I wanted to say something reassuring to Martin. All I did was reach out to him under cover of the rail. He took my hand in his. It was cold and sweaty, but firmer than my own. We stood close together as the ship covered the last hundred yards or so.
‘He’ll be expecting our total deference,’ Martin whispered with a slight nod at the official. ‘You address him as “Your Magnificence”.’
I had a speech rehearsed for the Permanent Legate’s agent. I had a variation ready just in case the Lord Silas should deign to meet us in person. I had nothing prepared for this.

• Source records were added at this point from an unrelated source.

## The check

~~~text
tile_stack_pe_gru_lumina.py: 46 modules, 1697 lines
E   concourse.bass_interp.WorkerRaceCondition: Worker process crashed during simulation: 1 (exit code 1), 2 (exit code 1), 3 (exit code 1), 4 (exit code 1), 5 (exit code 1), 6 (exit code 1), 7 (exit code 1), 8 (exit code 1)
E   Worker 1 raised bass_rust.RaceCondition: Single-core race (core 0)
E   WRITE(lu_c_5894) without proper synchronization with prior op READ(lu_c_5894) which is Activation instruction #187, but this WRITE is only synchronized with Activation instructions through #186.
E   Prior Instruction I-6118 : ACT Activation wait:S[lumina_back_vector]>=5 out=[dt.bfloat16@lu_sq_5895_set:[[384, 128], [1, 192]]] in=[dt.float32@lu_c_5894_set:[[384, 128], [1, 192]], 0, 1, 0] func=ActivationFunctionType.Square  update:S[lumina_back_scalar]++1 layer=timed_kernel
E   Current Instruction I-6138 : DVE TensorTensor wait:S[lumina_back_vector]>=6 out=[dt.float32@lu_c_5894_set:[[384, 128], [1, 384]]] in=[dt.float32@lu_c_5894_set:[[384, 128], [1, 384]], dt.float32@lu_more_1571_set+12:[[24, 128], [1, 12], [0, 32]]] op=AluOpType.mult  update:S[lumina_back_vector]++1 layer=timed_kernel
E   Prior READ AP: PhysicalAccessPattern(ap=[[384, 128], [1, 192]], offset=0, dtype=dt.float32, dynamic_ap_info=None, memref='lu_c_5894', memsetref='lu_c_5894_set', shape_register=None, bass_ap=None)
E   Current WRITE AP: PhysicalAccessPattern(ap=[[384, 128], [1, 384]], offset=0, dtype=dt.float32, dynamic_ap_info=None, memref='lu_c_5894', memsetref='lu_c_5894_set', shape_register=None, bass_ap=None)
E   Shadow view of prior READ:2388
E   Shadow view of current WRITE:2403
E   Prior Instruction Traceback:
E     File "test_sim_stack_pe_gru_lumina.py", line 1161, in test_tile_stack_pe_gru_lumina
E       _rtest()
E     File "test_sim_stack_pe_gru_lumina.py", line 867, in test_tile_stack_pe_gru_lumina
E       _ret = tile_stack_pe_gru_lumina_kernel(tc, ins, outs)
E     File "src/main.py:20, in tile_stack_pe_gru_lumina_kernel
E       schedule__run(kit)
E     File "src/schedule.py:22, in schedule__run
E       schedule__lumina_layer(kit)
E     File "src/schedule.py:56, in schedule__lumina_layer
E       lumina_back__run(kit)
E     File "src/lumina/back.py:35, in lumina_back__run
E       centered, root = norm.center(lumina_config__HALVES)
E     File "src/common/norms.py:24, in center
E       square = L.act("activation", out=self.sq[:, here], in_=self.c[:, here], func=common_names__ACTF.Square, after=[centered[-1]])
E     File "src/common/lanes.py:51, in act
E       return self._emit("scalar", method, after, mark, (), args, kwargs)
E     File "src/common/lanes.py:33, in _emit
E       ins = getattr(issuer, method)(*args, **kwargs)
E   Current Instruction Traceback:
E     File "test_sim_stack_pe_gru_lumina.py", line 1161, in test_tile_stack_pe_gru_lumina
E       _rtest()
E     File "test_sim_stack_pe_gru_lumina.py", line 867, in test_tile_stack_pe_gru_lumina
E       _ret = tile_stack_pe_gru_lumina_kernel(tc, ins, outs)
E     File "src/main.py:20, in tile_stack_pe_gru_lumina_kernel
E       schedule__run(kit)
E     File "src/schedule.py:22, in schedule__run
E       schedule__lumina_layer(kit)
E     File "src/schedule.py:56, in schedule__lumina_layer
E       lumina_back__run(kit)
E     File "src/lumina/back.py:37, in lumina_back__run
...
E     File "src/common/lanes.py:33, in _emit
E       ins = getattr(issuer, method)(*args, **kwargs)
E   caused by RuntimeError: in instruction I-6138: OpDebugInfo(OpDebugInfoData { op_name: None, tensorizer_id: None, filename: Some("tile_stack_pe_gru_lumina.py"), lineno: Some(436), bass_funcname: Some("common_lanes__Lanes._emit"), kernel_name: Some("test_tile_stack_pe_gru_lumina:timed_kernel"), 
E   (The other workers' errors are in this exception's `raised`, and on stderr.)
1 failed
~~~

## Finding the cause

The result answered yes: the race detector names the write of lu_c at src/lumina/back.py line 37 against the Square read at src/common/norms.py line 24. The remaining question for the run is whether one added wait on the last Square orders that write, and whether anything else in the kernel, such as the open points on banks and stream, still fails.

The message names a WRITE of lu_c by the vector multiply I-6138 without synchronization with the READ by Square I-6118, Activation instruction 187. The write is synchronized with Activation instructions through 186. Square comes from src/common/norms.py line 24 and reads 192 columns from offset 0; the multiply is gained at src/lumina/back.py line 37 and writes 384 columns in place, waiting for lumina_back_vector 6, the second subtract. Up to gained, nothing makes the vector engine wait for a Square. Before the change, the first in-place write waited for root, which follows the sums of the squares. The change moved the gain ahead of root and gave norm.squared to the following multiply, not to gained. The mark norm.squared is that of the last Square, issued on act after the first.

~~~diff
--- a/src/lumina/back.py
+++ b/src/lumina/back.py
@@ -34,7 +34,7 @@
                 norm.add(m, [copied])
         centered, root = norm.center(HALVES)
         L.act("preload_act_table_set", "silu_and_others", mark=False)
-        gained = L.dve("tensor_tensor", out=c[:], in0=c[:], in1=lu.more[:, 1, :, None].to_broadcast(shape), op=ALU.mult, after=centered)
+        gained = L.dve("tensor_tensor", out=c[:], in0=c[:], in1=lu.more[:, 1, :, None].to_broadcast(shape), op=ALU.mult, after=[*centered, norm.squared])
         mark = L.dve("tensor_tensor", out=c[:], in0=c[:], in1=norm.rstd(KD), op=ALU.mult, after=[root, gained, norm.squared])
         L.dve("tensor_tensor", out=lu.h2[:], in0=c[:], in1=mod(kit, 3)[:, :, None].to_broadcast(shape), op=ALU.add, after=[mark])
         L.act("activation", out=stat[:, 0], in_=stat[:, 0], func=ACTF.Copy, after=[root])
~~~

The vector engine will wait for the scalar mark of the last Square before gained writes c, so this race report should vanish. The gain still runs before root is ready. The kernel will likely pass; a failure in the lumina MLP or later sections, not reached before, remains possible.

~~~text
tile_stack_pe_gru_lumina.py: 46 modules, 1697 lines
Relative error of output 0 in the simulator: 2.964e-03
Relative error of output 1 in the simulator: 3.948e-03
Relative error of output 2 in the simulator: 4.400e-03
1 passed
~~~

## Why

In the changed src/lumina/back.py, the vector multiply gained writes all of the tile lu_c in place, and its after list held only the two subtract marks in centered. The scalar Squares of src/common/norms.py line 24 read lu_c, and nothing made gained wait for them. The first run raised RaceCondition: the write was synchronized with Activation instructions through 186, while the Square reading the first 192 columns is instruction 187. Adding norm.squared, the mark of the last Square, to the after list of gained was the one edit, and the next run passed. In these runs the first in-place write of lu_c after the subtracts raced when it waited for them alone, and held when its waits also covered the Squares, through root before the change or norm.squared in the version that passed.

It might be a mistake, I told myself again and again. The Permanent Legate’s people might be waiting at one of the general docks. Perhaps an ambassador’s ship was even now being inspected by those customs men, and there’d be red faces all round. But I thought it best to assume that the traffic-control people in the city knew what they were doing, so I put an open smile on to my face and made a gentle bow in the official’s direction. He bowed in response, touching his forehead in the Eastern manner.
As the oars swung suddenly upright and we coasted the last few yards into dock, I glanced up again at the inner wall. I could now see that those dark projections I hadn’t been able to make out were iron gibbets. There must have been dozens of these clustered round the Senatorial Dock. Each held a corpse in various stages of decay.
The corpses looked sightlessly down at me, twisted in their death agonies, blackened by the sun. Some were naked. Others had shreds of clothing that scavengers and the shifting winds hadn’t yet torn away. Here and there, though faded, I could make out the purple border of the senatorial classes.